等級号俸制度の複雑化は、設計時点の問題というより、運用しながら手を加え続けた結果として起こることがほとんどです。その構造を理解しておくことが、シンプル化の出発点になります。

「あの人だけ特別扱い」が積み重なった結果

20〜50名規模の企業では、特定の社員の処遇問題を解決するために等級や号俸に例外を設けることがあります。「Aさんは役職はないが給与だけは上げたい」「Bさんは昇格させたくないが昇給はさせたい」といった個別対応が積み重なると、気づけば等級の意味が曖昧になり、号俸の段階数だけが増えていきます。

制度設計者がいなくなると「なぜか」を誰も知らなくなる

設計を担当したコンサルタントや担当者が退職・交代すると、制度の設計思想が引き継がれません。その結果、「なぜこの人が4等級3号俸なのか」という問いに誰も答えられない状態が生まれます。説明できない制度は、評価者(経営者・管理職)が運用を諦める直接の原因になります。

号俸が細かいほど昇給シミュレーションは困難になる

号俸が10〜15段階になると、全社員の昇給額・昇給原資の試算が複雑になり、毎年の予算策定に支障をきたします。本来、経営判断に使えるはずの人件費試算が、作業コストの高さから「とりあえず前年踏襲」になってしまうのです。

統廃合・シンプル化を始める前に確認すること

制度見直しに着手する前に、「現状の把握」と「法的リスクの確認」を済ませることが、後の炎上防止に直結します。この段階を飛ばして制度発表に進むことが、最も多い失敗パターンです。

全社員の現在の等級・号俸・給与額をマッピングする

まず最初に、全社員の現在の等級・号俸・月額給与を一覧化します。この作業をせずに新制度を設計すると、「誰の給与がいくら変わるのか」が把握できないまま制度を発表することになり、社員からの質問に答えられないという状況に陥ります。一覧化の際は、雇用契約書・雇用条件通知書に記載されている給与額も確認してください。就業規則の号俸テーブルと実際の支給額が乖離しているケースがあります。

就業規則・雇用契約書の記載内容を確認する

労働基準法第89条により、賃金・昇給に関する事項は就業規則の絶対的記載事項です。現行の等級・号俸制度がどのように就業規則に記載されているかを確認します。また、個々の雇用契約書・雇用条件通知書に「月給○○円」と具体的な金額が明記されている場合、就業規則の変更だけでは給与の変更ができないことがあります(詳細は後述)。

影響を受ける社員の人数・規模感を把握する

新制度の等級・号俸レンジへの当てはめを仮で行い、現在の給与が新レンジを上回る社員(=不利益変更の対象になりうる社員)の人数と金額差を把握します。この「シミュレーション」が、移行設計の方針決定と、経営者・社員への説明材料になります。影響が少数に限られるのか、広範囲に及ぶのかによって、次に選ぶ移行方式が変わります。

制度統廃合の実務的な進め方に不安があれば、法的リスク確認を含めた相談も承っています。
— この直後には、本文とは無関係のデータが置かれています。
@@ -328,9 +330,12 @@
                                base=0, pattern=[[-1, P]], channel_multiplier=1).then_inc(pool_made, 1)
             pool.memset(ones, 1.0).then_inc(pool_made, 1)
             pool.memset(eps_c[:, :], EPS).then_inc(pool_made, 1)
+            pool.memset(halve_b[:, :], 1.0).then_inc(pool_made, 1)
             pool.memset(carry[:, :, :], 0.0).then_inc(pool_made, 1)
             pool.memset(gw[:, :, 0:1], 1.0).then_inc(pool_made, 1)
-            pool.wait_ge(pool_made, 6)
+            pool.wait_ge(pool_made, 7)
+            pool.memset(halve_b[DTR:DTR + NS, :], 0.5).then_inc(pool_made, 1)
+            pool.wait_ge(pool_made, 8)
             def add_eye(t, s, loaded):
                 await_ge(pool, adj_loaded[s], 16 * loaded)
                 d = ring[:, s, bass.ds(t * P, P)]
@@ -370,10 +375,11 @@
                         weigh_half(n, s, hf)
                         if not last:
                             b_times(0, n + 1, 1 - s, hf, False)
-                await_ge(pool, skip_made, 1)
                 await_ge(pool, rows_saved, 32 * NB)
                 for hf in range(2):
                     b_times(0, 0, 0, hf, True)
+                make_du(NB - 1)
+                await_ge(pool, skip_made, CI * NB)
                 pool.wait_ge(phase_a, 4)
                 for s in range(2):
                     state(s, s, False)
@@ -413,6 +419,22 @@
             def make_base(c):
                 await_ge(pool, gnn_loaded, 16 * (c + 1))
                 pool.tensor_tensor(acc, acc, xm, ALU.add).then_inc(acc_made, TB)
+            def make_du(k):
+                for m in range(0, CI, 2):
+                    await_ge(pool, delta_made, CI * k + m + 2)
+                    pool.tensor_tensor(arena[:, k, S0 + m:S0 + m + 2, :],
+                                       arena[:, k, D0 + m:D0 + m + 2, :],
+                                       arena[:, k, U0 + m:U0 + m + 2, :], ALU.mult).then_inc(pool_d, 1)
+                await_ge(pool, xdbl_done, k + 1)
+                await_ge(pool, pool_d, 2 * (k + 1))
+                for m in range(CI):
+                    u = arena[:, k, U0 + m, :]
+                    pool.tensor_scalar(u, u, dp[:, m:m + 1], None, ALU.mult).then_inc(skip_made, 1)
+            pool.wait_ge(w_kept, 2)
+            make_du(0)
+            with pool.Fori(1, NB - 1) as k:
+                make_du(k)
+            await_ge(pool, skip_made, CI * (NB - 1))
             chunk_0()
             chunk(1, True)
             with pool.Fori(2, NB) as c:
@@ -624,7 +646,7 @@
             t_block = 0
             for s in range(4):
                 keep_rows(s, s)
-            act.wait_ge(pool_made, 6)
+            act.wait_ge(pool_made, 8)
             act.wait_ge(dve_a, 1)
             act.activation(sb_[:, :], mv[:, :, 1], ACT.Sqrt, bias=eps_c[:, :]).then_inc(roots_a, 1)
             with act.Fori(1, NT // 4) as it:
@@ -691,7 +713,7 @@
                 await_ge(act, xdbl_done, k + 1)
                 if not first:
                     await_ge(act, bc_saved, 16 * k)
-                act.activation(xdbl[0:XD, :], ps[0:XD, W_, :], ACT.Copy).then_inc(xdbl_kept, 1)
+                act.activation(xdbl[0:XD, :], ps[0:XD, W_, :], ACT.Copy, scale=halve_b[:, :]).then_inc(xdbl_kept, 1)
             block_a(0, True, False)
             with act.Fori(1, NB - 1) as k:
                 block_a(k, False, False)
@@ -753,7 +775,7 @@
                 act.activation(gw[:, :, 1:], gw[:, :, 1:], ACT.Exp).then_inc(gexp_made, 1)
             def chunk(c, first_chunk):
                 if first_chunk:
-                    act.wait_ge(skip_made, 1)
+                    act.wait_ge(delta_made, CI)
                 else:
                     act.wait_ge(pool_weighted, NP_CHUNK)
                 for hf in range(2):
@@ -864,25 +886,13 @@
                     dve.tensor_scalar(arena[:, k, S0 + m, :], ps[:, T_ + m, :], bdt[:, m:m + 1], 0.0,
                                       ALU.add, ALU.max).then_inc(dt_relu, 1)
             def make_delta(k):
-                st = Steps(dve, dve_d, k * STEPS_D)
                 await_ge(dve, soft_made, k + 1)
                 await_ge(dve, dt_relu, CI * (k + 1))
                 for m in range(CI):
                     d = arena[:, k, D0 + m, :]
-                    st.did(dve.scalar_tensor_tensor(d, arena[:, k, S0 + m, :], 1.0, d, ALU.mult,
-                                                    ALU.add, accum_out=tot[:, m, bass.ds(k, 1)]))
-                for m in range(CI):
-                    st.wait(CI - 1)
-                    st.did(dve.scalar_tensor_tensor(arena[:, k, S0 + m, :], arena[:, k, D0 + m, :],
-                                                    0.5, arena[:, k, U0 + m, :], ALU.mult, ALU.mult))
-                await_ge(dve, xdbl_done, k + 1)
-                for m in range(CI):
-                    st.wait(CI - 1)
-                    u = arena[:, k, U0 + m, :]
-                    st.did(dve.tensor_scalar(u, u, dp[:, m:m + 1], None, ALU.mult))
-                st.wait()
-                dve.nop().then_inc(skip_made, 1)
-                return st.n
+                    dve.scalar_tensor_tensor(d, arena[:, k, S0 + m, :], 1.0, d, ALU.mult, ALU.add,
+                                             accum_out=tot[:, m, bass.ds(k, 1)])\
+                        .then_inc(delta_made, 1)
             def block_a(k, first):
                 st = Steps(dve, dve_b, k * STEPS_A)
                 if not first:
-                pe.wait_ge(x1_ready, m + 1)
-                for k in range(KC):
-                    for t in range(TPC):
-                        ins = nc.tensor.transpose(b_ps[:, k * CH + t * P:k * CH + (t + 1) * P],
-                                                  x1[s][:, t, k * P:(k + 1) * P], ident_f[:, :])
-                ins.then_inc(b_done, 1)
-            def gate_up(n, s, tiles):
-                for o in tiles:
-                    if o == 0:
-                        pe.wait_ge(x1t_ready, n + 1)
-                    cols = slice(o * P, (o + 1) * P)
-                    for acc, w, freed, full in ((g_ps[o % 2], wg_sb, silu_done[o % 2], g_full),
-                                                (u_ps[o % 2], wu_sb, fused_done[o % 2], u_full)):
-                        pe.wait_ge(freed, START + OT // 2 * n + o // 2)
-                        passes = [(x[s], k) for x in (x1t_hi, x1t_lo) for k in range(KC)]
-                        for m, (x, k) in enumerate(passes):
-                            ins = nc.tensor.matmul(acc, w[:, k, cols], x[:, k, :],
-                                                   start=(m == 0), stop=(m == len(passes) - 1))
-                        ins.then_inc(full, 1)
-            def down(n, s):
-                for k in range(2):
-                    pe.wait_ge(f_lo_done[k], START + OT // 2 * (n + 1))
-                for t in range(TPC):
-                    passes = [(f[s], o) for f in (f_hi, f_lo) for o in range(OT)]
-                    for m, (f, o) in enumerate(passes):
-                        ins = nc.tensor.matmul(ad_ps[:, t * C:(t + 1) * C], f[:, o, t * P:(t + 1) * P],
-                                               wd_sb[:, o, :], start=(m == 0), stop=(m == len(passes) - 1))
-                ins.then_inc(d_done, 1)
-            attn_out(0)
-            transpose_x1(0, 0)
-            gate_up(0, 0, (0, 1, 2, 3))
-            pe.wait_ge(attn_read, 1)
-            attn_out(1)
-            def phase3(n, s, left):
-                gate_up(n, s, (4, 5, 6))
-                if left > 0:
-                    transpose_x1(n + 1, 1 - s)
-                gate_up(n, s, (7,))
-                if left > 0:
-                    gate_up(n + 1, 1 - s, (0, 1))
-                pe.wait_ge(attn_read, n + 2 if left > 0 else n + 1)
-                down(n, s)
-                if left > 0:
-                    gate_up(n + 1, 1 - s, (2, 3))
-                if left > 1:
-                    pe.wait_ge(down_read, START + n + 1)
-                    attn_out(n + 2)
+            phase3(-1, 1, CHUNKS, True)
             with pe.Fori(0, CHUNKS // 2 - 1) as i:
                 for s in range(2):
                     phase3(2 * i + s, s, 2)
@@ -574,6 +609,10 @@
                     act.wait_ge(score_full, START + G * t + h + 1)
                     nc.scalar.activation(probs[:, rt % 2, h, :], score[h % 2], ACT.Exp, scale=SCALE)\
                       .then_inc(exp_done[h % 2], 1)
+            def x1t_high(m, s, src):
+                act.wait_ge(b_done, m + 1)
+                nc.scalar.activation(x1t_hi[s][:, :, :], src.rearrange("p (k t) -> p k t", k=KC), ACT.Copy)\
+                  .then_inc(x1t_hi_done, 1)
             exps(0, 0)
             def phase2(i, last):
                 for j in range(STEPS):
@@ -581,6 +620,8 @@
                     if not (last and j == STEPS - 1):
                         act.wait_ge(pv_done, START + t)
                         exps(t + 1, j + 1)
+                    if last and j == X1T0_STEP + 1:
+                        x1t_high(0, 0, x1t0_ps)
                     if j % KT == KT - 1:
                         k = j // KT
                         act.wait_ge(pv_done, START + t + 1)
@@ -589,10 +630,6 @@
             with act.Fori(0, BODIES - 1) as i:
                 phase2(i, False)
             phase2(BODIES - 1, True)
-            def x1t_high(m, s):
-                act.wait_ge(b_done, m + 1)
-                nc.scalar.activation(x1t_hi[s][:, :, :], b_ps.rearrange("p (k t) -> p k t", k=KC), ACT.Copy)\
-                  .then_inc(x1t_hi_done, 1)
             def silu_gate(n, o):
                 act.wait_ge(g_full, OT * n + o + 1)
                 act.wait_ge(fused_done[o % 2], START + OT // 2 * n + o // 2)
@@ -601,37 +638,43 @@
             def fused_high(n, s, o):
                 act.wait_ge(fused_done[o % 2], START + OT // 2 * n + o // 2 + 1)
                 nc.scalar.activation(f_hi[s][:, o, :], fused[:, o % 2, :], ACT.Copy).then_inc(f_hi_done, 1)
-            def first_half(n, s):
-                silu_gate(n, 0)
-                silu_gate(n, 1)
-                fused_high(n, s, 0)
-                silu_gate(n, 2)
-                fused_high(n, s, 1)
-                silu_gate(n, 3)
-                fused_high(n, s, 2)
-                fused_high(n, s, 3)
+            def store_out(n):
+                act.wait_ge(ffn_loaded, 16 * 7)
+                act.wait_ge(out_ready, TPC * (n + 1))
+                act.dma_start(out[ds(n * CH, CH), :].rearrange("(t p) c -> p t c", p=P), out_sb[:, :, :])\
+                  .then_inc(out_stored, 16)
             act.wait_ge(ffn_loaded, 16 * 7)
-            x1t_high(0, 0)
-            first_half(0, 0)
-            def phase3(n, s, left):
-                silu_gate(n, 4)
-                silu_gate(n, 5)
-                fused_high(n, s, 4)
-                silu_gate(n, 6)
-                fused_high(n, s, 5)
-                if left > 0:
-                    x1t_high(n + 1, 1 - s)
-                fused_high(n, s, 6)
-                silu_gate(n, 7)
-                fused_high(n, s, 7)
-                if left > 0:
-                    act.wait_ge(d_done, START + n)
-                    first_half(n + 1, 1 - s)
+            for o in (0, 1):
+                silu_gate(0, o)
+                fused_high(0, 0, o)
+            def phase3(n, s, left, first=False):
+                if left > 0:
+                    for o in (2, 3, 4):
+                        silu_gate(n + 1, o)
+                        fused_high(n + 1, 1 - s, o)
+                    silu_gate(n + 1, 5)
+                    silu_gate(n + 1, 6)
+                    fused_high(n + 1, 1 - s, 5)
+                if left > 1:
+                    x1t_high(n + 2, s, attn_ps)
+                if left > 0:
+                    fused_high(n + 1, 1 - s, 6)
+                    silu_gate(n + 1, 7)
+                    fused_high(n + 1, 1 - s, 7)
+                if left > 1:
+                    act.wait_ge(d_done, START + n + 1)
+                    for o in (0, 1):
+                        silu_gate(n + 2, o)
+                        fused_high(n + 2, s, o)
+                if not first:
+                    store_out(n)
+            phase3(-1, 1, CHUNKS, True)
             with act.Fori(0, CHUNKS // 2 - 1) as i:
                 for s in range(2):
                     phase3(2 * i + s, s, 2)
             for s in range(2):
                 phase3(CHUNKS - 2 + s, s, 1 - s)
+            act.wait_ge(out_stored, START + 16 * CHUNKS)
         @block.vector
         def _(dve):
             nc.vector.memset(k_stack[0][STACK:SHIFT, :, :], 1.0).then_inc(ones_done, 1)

知っておくべき法的リスク——「就業規則を変えれば済む」は誤解

等級号俸制度の統廃合で最も見落とされやすいのが、労働法上の「不利益変更」の問題です。「就業規則を改定して労働基準監督署に届け出れば問題ない」という理解は不正確であり、後日、未払い賃金として請求されるリスクがあります。

労働契約法第9条・第10条が原則

賃金の引き下げを伴う変更は、労働契約法第9条により「労働者の個別同意」が原則です。個別同意が得られない場合でも、就業規則の変更によって変更できる場合がありますが、労働契約法第10条では「変更の合理性」と「周知」の両方が必要とされています。合理性の判断要素には、不利益の程度・変更の必要性・代替措置や経過措置の有無・労働組合等との交渉経緯などが含まれます。

特に、雇用契約書や雇用条件通知書に具体的な賃金額が明記されている社員については、就業規則の変更のみでは対応できないため、個別の合意書の取得が安全策です。

「変更の合理性」をどう確保するか

法的に「合理性あり」と判断されやすいのは、不利益を受ける社員に対して十分な経過措置(現給保障など)が設けられている場合、変更の必要性が客観的に説明できる場合(業績悪化・制度の公平性確保など)、そして変更内容を事前に丁寧に説明している場合です。逆に、突然の制度変更・説明なし・経過措置なしという進め方は、合理性を認められにくく、紛争リスクが高まります。

就業規則変更の手続きも並行して進める

就業規則の変更時は、労働基準法第90条に基づき労働者代表の意見聴取(同意ではなく「意見を聴くこと」)を行い、所轄の労働基準監督署への届出が必要です。「意見聴取」と「個別同意の取得」は別の手続きであることに注意してください。どちらか一方だけでは不十分です。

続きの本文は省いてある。